Word for word, set down the full listing below.

───── DATA

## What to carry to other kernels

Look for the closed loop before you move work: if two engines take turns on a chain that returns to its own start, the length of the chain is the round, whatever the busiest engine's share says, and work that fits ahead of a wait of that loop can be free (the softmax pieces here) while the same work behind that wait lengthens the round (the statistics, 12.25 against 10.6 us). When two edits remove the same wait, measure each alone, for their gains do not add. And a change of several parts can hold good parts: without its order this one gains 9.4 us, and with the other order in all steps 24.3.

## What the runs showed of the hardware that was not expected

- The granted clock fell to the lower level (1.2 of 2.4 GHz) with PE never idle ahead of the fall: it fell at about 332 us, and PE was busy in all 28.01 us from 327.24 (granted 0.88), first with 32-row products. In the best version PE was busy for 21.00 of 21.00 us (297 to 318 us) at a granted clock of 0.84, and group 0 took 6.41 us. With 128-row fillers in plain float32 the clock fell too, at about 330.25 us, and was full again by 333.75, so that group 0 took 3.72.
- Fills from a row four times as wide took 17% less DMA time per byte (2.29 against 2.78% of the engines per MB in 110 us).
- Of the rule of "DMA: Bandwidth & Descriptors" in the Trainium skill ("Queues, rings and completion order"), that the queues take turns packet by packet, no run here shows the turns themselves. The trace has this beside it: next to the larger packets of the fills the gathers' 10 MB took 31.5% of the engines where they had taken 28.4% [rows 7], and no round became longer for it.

──────────

RESULT FOR THIS TASK:
## What to carry to other kernels

Look for the closed loop before you move work: if two engines take turns on a chain that returns to its own start, the length of the chain is the round, whatever the busiest engine's share says, and work that fits ahead of a wait of that loop can be free (the softmax pieces here) while the same work behind that wait lengthens the round (the statistics, 12.25 against 10.6 us). When two edits remove the same wait, measure each alone, for their gains do not add. And a change of several parts can hold good parts: without its order this one gains 9.4 us, and with the other order in all steps 24.3.

## What the runs showed of the hardware that was not expected

- The granted clock fell to the lower level (1.2 of 2.4 GHz) with PE never idle ahead of the fall: it fell at about 332 us, and PE was busy in all 28.01 us from 327.24 (granted 0.88), first with 32-row products. In the best version PE was busy for 21.00 of 21.00 us (297 to 318 us) at a granted clock of 0.84, and group 0 took 6.41 us. With 128-row fillers in plain float32 the clock fell too, at about 330.25 us, and was full again by 333.75, so that group 0 took 3.72.
- Fills from a row four times as wide took 17% less DMA time per byte (2.29 against 2.78% of the engines per MB in 110 us).
- Of the rule of "DMA: Bandwidth & Descriptors" in the Trainium skill ("Queues, rings and completion order"), that the queues take turns packet by packet, no run here shows the turns themselves. The trace has this beside it: next to the larger packets of the fills the gathers' 10 MB took 31.5% of the engines where they had taken 28.4% [rows 7], and no round became longer for it.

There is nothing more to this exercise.